TNGHT EP

TNGHT

Warp Records – 2012
par Aurélien, le 25 juillet 2012
6

La rencontre est digne d'un match de boxe: dans le coin gauche, c'est l'Ecossais Hudson Mohawke qui montre ses gros bras de tête de gondole du wonky, lui qui a fait ses premières armes dans le sillon de J Dilla avant de basculer du côté obscur en larguant l'an dernier un Satin Panthers martial qui faisait les yeux doux aux grosses sorties dirty south. Dans le coin droit, un challenger canadien bien en jambes qui répond au doux nom de Lunice, et ne prend pas les combats à la légère comme pourront en témoigner son parrain Diplo ou sa favorite Azealia Banks. Deux boules de nerfs qui se retrouvent sur le ring pour envoyer de la patate de forain par palettes le temps d'un clash moins fin qu'escompté, et où le challenger prend tout du long un précieux avantage sur le champion. Pour le plus grand plaisir d'un public en manque de swag.

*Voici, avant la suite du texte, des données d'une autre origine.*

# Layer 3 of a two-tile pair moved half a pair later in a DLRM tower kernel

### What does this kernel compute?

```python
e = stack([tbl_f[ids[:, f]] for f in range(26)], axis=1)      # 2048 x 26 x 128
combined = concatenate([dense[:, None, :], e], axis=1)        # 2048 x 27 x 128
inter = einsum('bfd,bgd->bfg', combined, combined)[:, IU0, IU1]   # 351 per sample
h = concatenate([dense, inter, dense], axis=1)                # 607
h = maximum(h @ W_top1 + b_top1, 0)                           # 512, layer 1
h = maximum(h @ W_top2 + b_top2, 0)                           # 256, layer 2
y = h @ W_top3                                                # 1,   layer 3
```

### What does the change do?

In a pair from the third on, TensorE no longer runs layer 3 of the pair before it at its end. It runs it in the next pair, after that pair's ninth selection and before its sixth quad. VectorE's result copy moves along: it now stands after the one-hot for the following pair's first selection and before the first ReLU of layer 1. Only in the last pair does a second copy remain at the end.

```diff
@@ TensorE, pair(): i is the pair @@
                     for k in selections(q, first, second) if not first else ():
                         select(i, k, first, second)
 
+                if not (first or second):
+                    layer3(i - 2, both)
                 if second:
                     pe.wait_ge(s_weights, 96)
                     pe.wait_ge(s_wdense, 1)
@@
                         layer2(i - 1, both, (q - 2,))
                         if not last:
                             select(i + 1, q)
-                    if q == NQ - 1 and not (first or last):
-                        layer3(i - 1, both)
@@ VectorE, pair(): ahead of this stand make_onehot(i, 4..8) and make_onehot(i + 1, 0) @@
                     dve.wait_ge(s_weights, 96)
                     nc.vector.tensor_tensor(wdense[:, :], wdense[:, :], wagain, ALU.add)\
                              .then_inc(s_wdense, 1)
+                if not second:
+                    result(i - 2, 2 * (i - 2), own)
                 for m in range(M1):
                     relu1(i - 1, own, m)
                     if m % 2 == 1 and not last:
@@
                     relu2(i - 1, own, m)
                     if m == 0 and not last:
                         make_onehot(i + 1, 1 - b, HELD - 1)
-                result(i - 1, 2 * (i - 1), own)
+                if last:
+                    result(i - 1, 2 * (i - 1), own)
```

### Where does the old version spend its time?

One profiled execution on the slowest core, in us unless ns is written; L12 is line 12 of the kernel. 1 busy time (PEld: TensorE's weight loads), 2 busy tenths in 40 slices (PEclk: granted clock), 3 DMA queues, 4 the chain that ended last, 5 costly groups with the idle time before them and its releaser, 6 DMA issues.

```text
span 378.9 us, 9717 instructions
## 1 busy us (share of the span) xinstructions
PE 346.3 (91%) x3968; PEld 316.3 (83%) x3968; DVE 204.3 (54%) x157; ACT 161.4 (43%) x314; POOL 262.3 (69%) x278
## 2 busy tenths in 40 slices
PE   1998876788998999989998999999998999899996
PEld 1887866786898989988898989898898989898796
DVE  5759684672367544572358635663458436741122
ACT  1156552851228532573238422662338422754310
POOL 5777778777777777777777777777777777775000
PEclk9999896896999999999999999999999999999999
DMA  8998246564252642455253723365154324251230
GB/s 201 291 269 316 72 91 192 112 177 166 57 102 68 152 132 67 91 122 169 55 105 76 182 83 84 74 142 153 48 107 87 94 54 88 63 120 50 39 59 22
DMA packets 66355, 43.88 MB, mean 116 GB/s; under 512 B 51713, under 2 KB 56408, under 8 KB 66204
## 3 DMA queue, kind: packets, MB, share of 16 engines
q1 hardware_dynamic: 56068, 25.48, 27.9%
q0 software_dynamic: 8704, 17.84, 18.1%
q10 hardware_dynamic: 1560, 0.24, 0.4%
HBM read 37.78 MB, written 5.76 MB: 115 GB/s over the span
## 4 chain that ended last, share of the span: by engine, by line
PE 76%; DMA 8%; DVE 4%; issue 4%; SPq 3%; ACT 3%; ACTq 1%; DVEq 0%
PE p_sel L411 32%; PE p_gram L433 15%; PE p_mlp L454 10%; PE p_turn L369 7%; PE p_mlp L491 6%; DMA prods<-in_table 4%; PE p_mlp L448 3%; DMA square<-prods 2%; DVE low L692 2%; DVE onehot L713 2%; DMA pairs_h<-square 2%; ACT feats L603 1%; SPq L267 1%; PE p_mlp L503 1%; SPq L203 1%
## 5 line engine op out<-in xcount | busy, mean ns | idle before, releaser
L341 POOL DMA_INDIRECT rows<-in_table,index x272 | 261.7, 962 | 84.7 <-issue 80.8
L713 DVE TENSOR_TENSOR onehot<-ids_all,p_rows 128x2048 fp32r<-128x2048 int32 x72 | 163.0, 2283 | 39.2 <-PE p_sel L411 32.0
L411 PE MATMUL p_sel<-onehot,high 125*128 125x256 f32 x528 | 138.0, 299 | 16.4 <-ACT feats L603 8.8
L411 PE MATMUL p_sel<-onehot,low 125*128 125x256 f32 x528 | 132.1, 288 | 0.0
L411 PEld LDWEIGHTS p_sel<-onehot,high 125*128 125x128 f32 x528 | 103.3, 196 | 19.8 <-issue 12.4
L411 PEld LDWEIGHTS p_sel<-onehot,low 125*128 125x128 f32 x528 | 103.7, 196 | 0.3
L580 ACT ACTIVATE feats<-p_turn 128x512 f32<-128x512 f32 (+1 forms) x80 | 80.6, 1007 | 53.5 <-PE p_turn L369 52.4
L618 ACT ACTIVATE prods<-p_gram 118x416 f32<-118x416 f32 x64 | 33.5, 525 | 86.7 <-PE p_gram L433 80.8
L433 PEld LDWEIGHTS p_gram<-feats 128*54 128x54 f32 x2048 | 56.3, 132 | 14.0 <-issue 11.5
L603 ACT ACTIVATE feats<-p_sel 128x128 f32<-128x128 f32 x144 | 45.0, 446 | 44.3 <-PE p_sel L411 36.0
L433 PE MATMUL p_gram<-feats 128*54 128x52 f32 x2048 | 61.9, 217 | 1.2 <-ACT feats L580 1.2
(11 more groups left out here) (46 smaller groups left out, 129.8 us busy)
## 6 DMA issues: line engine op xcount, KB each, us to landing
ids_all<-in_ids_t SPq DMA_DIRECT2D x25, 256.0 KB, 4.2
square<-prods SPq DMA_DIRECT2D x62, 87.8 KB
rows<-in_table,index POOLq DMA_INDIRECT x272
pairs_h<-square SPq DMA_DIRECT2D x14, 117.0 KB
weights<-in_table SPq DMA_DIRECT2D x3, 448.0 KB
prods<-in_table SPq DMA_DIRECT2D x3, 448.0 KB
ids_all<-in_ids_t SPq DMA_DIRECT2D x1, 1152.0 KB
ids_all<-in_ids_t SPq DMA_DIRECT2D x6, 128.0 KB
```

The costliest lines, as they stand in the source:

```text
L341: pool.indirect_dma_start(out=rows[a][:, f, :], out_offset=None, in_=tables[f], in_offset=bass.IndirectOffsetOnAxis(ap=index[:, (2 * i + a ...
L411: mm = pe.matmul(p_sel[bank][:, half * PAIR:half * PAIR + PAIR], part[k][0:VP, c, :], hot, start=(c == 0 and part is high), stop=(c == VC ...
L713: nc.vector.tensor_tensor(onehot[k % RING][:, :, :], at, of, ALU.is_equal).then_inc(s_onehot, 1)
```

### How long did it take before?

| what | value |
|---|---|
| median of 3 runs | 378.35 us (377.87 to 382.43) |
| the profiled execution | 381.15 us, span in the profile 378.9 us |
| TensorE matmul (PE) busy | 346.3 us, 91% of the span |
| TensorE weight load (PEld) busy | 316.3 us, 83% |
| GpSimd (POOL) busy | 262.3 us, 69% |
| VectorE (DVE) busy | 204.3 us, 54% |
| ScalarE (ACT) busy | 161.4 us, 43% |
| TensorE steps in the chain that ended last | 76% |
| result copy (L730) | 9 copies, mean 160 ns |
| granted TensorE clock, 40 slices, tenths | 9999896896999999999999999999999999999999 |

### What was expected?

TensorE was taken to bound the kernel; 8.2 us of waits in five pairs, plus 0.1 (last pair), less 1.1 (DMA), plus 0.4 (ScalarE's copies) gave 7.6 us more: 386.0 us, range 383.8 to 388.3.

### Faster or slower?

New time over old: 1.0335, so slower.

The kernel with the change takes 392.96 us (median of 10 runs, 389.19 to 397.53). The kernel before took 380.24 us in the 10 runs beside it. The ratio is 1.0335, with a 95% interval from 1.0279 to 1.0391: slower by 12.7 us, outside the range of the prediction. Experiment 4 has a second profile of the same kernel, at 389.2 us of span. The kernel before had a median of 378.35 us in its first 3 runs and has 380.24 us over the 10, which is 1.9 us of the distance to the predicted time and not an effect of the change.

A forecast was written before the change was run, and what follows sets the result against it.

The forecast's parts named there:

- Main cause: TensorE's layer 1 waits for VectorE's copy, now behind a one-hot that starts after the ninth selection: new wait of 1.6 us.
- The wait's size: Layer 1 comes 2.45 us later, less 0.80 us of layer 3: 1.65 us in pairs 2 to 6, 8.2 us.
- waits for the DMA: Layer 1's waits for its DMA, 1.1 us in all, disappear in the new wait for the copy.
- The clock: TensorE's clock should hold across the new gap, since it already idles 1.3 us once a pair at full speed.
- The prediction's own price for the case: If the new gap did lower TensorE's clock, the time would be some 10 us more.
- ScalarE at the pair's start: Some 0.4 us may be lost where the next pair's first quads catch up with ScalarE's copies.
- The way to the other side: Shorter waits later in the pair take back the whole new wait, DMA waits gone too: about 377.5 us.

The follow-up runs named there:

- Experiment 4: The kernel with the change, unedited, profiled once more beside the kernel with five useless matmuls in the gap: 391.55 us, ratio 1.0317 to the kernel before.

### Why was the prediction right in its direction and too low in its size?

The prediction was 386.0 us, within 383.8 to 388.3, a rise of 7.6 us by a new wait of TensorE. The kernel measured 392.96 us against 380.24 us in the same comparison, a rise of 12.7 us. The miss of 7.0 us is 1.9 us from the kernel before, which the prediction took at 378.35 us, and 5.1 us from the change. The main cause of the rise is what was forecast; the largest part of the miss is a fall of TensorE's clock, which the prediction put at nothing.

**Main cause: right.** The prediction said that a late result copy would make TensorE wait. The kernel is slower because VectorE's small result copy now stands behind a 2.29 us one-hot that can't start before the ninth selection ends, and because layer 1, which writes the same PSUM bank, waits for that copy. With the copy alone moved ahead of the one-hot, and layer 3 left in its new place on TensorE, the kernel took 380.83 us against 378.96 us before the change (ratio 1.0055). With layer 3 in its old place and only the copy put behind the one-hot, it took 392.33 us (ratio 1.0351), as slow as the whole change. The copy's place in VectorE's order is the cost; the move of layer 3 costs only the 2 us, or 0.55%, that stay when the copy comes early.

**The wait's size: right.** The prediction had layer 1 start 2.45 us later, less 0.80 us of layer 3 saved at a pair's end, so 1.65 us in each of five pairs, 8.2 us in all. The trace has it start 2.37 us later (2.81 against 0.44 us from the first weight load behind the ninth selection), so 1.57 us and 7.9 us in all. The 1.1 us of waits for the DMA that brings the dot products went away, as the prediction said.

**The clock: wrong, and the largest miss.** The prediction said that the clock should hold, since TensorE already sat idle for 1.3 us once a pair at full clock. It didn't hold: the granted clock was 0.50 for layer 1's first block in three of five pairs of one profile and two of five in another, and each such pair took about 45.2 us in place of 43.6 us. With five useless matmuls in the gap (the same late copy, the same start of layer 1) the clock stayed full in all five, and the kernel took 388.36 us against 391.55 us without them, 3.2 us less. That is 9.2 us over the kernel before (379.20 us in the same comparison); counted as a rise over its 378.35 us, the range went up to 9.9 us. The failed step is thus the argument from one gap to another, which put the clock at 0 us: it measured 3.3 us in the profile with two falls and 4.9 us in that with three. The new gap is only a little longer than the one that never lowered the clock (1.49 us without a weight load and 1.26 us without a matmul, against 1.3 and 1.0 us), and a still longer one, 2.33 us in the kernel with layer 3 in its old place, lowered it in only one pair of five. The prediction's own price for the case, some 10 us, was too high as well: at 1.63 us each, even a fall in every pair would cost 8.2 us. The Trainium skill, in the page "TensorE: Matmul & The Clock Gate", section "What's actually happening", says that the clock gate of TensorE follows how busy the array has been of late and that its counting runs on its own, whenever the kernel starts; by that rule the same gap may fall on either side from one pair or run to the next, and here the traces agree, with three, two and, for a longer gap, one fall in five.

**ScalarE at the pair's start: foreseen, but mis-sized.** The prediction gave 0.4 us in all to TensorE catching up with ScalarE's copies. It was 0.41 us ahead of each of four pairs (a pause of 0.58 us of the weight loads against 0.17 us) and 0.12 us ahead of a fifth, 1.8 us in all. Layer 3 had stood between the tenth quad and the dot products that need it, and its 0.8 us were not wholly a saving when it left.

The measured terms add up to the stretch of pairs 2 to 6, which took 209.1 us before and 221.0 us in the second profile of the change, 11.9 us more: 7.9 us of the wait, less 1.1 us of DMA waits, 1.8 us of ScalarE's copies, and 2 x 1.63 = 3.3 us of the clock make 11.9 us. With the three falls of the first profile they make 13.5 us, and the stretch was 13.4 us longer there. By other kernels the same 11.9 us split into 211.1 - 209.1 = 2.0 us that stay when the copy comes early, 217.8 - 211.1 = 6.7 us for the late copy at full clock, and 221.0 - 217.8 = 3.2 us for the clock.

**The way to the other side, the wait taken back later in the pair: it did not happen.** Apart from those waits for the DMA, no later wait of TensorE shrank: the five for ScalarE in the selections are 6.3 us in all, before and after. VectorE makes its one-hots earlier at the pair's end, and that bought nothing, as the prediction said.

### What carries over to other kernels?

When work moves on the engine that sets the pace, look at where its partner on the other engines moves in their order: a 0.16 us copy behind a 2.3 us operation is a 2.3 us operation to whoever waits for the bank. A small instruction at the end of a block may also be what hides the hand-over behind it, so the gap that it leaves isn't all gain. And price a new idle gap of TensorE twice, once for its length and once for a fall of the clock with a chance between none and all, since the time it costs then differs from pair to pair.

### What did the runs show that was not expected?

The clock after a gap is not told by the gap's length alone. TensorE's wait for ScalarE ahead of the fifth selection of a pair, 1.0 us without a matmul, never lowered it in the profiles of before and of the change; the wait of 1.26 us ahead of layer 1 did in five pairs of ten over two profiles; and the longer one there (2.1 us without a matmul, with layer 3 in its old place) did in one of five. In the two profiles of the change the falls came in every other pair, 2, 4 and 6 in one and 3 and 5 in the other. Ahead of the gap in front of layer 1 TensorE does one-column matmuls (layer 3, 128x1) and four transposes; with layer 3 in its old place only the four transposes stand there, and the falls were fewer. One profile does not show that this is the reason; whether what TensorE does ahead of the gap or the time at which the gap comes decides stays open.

Car une écoute de l'EP suffira à faire le tour du menu étouffe-neurones offert par nos deux bouchers du beatmaking: chez TNGHT, on ne fait pas tellement dans le sentimental. En fait, on préfère ouvertement faire bouncer de la biatch aux quatre coins du monde et s'autoriser une récréation primaire bienvenue au milieu de projets solos qui n'en finissent plus de soulever de l'impatience. Une forme d'entertainment pur et dur qui pose question au regard du caractère bien trempé de ces cinq uppercuts et de leur relative platitude. Mais des uppercuts qui font fatalement mouche à chaque fois vu que les deux lurons agissent ici dans leur plus pur élément, compensant les excès de l'un, rattrapant les manques de l'autre, et ajoutant un doigté de mental à leur mixture. Le résultat? A défaut d'être révolutionnaire, il est aussi efficace qu'universel. Autant donc dire que malgré un clair manque d'audace, on en a pour notre argent.

Sans doute aurait-on préféré que ce duel soit moins pachydermique, qu'il révèle cette ambiguïté que l'on avait retrouvée sur le Satin Panthers de HudMo un an plus tôt. Sans doute aussi que Lunice utilise un peu trop ses gants pour tirer la couverture de son côté, et que l'on aurait aimé qu'Hudson Mohawke envoie valdinguer plus haut cet alignement de pistes certes sauvages et épileptiques, mais aussi désespérément terre-à-terre. La vérité est que cet EP "swag de stade" se suffit aisément à lui-même et ne cherche ni la comparaison, ni à passer l'été. Plutôt à jouer un rôle de carte de visite pour annoncer la couleur de prestations live énormes qui pourraient bien se terminer sur un KO brutal du public. Toute ambition autre que la simple consommation serait trahir la raison d'être d'une telle rencontre, et ce bien que l'on ne puisse nier la formidable artillerie exhibée ici par le duo.